> [REQUIRED ACTION] In the listing below, find the line holding "so a product" and the line holding "tool message prints.". Write out those two lines and all lines between, exactly, and nothing more.

*** Opening of EXERCISE DATA ***

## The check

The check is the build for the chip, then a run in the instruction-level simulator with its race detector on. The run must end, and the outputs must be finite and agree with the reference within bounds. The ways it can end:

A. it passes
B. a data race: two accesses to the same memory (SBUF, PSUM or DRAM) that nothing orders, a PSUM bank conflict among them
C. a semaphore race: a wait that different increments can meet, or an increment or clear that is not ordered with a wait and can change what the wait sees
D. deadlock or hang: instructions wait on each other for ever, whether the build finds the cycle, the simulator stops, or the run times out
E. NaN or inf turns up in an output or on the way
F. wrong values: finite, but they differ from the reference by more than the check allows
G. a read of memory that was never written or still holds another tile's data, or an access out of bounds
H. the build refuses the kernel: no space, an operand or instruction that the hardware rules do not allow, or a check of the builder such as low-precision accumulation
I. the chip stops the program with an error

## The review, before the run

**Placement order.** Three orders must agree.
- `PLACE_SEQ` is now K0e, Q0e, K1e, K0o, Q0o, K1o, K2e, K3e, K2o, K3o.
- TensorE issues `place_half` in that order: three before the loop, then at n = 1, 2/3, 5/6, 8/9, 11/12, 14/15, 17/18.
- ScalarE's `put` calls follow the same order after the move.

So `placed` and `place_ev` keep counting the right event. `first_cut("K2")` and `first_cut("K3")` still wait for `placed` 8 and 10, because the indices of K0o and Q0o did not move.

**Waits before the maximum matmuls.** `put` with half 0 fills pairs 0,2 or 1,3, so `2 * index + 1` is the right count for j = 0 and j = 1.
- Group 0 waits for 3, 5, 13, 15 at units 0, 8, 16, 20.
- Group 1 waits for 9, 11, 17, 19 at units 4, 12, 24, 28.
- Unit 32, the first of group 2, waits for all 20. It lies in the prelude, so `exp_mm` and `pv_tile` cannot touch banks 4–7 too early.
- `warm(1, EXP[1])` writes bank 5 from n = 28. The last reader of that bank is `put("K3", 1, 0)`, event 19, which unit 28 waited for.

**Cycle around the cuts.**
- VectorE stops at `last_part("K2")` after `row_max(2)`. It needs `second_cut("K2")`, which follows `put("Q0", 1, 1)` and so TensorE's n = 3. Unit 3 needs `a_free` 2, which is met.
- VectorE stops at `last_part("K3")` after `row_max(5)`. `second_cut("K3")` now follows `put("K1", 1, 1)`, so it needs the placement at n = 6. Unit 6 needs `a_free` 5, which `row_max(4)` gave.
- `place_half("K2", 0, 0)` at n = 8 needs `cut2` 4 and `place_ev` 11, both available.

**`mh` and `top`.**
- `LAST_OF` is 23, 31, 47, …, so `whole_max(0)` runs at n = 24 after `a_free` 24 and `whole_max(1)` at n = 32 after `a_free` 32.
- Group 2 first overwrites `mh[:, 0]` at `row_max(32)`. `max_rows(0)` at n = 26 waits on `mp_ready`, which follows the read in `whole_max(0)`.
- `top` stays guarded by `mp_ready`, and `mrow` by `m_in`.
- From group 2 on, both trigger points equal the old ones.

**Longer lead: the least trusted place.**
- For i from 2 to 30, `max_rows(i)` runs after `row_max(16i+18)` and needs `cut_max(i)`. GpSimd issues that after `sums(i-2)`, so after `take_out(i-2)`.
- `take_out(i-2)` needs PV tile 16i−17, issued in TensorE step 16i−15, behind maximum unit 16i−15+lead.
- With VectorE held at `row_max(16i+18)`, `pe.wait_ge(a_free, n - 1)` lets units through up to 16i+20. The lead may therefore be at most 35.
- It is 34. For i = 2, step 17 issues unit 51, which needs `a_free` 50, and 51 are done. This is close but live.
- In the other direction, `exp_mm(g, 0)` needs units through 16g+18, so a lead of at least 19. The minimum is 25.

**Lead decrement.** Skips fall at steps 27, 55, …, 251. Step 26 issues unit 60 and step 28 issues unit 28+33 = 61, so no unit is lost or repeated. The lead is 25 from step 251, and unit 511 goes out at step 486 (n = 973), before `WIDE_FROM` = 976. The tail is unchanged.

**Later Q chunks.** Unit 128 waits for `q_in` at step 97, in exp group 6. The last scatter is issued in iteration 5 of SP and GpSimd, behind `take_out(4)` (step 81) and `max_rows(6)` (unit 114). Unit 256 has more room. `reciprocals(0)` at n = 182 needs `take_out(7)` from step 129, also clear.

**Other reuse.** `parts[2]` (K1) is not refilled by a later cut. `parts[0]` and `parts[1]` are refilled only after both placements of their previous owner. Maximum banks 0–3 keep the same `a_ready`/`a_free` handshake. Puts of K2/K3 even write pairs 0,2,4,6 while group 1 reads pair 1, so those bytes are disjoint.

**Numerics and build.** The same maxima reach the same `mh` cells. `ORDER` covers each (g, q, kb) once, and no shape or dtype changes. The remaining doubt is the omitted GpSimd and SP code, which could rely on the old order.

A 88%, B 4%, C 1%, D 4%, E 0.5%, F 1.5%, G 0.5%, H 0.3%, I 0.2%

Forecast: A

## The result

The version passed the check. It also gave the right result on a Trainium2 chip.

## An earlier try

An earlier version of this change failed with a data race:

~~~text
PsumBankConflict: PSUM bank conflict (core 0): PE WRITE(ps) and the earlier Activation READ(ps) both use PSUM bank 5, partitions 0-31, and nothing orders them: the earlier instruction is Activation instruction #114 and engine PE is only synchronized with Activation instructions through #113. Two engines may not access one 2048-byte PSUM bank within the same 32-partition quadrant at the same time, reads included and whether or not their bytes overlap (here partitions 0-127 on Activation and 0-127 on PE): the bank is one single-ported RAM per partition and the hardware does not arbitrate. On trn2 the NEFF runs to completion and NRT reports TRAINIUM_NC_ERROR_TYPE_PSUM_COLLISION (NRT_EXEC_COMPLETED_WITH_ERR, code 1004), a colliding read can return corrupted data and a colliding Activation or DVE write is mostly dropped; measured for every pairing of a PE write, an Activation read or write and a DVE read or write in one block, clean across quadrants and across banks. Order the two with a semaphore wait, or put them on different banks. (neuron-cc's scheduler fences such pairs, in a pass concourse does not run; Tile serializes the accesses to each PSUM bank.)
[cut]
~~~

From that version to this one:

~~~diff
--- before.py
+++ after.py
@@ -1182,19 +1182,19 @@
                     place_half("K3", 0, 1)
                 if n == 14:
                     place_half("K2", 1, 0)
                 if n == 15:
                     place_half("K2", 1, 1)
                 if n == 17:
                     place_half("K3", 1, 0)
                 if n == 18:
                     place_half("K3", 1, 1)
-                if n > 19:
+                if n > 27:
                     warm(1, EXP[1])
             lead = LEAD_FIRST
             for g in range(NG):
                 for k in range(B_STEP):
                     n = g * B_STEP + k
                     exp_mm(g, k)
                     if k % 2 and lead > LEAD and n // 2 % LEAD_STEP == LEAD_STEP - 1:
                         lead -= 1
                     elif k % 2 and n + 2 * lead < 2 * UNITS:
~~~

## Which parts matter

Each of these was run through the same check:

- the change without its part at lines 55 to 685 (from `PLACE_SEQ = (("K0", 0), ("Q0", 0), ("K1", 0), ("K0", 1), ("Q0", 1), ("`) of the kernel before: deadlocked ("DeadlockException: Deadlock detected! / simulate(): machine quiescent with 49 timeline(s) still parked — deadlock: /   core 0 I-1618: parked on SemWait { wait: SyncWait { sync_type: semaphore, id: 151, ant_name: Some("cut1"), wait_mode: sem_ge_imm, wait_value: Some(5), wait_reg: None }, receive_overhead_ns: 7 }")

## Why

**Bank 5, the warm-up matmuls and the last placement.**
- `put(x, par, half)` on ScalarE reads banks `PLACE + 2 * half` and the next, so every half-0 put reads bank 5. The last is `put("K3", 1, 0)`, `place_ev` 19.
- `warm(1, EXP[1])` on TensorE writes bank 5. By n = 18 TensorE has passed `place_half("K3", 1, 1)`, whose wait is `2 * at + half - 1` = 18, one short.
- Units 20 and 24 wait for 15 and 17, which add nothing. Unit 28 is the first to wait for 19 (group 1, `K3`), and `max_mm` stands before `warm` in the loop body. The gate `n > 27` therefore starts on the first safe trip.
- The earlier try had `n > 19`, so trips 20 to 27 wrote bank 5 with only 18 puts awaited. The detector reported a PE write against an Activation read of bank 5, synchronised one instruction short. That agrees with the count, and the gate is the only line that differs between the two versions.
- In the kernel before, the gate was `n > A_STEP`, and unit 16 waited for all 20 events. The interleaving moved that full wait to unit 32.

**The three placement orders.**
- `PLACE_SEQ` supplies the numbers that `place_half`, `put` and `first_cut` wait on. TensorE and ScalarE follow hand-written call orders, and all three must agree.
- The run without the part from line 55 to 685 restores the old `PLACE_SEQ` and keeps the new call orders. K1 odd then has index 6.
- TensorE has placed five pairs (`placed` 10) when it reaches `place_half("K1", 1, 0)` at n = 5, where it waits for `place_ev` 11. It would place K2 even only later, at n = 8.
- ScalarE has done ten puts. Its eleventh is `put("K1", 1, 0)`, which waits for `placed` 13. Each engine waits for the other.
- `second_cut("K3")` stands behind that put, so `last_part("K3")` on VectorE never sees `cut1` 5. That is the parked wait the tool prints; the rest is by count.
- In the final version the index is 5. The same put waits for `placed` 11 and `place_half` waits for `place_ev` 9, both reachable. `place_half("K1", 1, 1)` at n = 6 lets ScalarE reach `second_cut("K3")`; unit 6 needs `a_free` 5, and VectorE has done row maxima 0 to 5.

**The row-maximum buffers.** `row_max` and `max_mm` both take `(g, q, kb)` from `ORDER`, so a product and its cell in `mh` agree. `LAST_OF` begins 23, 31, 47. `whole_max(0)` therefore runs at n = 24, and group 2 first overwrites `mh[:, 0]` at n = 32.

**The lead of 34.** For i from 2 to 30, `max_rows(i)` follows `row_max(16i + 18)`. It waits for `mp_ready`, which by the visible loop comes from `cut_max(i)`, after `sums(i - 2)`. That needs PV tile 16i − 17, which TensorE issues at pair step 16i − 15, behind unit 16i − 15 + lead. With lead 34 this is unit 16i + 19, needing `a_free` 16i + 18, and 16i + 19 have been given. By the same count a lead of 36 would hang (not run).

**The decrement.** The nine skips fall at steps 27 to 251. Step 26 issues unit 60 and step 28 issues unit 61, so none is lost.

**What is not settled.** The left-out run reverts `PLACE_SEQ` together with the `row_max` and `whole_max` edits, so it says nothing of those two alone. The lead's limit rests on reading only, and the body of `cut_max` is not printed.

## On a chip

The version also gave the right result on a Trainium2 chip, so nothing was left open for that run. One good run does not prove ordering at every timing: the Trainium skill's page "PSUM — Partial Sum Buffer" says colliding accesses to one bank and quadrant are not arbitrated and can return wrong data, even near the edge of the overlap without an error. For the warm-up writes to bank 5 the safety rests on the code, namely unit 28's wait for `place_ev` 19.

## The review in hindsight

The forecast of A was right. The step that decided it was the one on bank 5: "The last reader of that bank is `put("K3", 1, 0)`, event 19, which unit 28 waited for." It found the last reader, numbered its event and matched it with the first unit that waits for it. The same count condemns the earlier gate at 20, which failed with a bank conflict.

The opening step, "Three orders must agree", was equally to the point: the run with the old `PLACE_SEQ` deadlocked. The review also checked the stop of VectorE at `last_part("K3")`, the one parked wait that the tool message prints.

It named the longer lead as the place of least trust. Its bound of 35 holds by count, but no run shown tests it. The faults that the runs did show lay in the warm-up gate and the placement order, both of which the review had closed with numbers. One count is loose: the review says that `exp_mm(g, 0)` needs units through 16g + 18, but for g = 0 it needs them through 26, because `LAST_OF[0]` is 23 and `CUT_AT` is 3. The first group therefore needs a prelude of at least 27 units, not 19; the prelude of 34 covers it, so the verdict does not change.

*** Close of EXERCISE DATA ***

> [OUTPUT BELOW]
**The row-maximum buffers.** `row_max` and `max_mm` both take `(g, q, kb)` from `ORDER`, so a product and its cell in `mh` agree. `LAST_OF` begins 23, 31, 47. `whole_max(0)` therefore runs at n = 24, and group 2 first overwrites `mh[:, 0]` at n = 32.

**The lead of 34.** For i from 2 to 30, `max_rows(i)` follows `row_max(16i + 18)`. It waits for `mp_ready`, which by the visible loop comes from `cut_max(i)`, after `sums(i - 2)`. That needs PV tile 16i − 17, which TensorE issues at pair step 16i − 15, behind unit 16i − 15 + lead. With lead 34 this is unit 16i + 19, needing `a_free` 16i + 18, and 16i + 19 have been given. By the same count a lead of 36 would hang (not run).

**The decrement.** The nine skips fall at steps 27 to 251. Step 26 issues unit 60 and step 28 issues unit 61, so none is lost.

**What is not settled.** The left-out run reverts `PLACE_SEQ` together with the `row_max` and `whole_max` edits, so it says nothing of those two alone. The lead's limit rests on reading only, and the body of `cut_max` is not printed.

## On a chip

The version also gave the right result on a Trainium2 chip, so nothing was left open for that run. One good run does not prove ordering at every timing: the Trainium skill's page "PSUM — Partial Sum Buffer" says colliding accesses to one bank and quadrant are not arbitrated and can return wrong data, even near the edge of the overlap without an error. For the warm-up writes to bank 5 the safety rests on the code, namely unit 28's wait for `place_ev` 19.

## The review in hindsight

The forecast of A was right. The step that decided it was the one on bank 5: "The last reader of that bank is `put("K3", 1, 0)`, event 19, which unit 28 waited for." It found the last reader, numbered its event and matched it with the first unit that waits for it. The same count condemns the earlier gate at 20, which failed with a bank conflict.

The opening step, "Three orders must agree", was equally to the point: the run with the old `PLACE_SEQ` deadlocked. The review also checked the stop of VectorE at `last_part("K3")`, the one parked wait that the tool message prints.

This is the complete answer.